From PEP-302 we see that:
This method returns the loaded module or raises an exception, preferably ImportError if an existing exception is not being propagated. If load_module() is asked to load a module that it cannot, ImportError is to be raised.
There are more to read than the above, but I won't go and paste the rest here. It's all in the PEP-302 page.
class S3Loader:
@classmethod
def create_module(cls, spec):
name_parts = spec.name.split('.')
module = imp.new_module('.'.join(name_parts))
module.__path__ = name_parts[:-1]
module.__file__ = spec.origin
return module
@classmethod
def exec_module(cls, module):
code = S3CachedReader.get_code(module.__file__)
exec(code, module.__dict__)
return module
Let's first see what happens if we try to import a module that is not in our PYTHONPATH
from foo.module1 import add
As expected, we get ModuleNotFoundError. Now let's install our S3Finder in sys.meta_path
finder = S3Finder(source_base)
sys.meta_path.append(finder)
from foo.module1 import add
add(3, 5)
Wow! It worked. We just imported a module from S3.
let's try other form of imports.
import foo.module2
from foo.bar.module3 import *
foo.module2.subtract(6, 2), multiply(3, 3)
Exellent. It is working as expected. But what about performance?
time_taken = {}
before = datetime.now()
for path, code in scripts:
fullpath = source_base + path
with s3.open(fullpath, 'r') as f:
f.read()
time_taken['s3'] = (datetime.now() - before).microseconds
print("Time Take: {}.ms".format(time_taken['s3'] / 1000))
So it took 645ms. Is that a problem? Probably not for this demo example.
But what if a real system has 100 times more scripts? That'll take a minute to load all the scripts.

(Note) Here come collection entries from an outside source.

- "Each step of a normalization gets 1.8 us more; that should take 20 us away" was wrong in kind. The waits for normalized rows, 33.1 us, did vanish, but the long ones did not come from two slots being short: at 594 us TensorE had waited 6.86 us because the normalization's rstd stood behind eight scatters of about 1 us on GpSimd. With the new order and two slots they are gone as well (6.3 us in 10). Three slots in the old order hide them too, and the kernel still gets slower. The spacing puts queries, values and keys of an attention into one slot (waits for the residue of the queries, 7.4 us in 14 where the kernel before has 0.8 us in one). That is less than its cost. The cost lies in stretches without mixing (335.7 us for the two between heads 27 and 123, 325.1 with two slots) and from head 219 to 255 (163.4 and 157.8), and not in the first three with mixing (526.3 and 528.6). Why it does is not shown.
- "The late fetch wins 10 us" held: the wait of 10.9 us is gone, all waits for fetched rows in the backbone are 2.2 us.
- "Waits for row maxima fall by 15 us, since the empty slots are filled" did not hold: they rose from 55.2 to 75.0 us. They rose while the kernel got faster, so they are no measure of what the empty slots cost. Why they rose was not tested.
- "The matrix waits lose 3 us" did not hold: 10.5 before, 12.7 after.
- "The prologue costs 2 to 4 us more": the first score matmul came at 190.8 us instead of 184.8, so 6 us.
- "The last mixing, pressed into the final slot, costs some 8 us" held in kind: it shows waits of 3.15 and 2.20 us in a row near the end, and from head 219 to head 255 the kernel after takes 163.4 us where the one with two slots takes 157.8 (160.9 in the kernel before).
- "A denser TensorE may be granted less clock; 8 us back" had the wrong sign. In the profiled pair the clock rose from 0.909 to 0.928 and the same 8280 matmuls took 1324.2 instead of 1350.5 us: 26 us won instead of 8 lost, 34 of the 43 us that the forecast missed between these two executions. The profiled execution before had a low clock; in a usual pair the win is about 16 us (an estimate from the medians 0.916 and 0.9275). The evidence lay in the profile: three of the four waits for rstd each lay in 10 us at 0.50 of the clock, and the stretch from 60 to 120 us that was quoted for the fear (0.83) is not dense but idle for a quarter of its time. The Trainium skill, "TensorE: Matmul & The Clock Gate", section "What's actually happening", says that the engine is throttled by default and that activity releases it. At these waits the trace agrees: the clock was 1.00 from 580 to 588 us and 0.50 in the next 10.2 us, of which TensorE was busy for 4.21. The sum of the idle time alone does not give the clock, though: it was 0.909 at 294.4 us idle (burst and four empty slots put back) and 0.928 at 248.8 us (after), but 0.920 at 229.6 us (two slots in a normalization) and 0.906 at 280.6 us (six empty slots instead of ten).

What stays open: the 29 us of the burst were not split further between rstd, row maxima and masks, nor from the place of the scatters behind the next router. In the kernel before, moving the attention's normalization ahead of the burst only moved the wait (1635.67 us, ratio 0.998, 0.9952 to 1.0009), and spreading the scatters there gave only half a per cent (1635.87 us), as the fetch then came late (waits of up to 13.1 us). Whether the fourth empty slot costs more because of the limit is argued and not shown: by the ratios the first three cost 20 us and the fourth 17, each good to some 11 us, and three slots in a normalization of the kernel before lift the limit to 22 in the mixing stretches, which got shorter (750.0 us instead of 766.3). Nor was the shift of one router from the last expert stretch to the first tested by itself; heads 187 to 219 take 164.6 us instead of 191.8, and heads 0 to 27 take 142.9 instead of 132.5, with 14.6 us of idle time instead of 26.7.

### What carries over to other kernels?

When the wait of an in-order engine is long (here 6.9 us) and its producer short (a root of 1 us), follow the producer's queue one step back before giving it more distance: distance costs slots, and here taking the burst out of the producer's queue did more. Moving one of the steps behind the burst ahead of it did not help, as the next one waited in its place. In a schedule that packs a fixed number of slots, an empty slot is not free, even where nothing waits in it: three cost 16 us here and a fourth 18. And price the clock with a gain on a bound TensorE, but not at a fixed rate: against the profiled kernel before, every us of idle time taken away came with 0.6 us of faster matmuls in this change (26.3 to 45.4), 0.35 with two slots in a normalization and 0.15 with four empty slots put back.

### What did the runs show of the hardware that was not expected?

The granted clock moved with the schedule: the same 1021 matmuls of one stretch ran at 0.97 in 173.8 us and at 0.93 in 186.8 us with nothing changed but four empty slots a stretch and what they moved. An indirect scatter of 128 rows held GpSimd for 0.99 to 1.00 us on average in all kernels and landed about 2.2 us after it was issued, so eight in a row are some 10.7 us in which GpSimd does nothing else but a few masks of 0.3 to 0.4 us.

Let's see how other remote sources perform.
import boto3
from boto3.dynamodb.conditions import Key
dynamodb = boto3.resource('dynamodb')
table = dynamodb.Table('epython')
for path, code in scripts:
fullpath = dyanmo_base_path + path
table.put_item(Item={
'path': fullpath,
'code': code
})
before = datetime.now()
dyanmo_base_path = '/homedirs/tony.yum/'
for path, code in scripts:
fullpath = dyanmo_base_path + path
table.query(KeyConditionExpression=Key('path').eq(fullpath))
time_taken['dynamodb'] = (datetime.now() - before).microseconds
print("Time Take: {}.ms".format(time_taken['dynamodb'] / 1000))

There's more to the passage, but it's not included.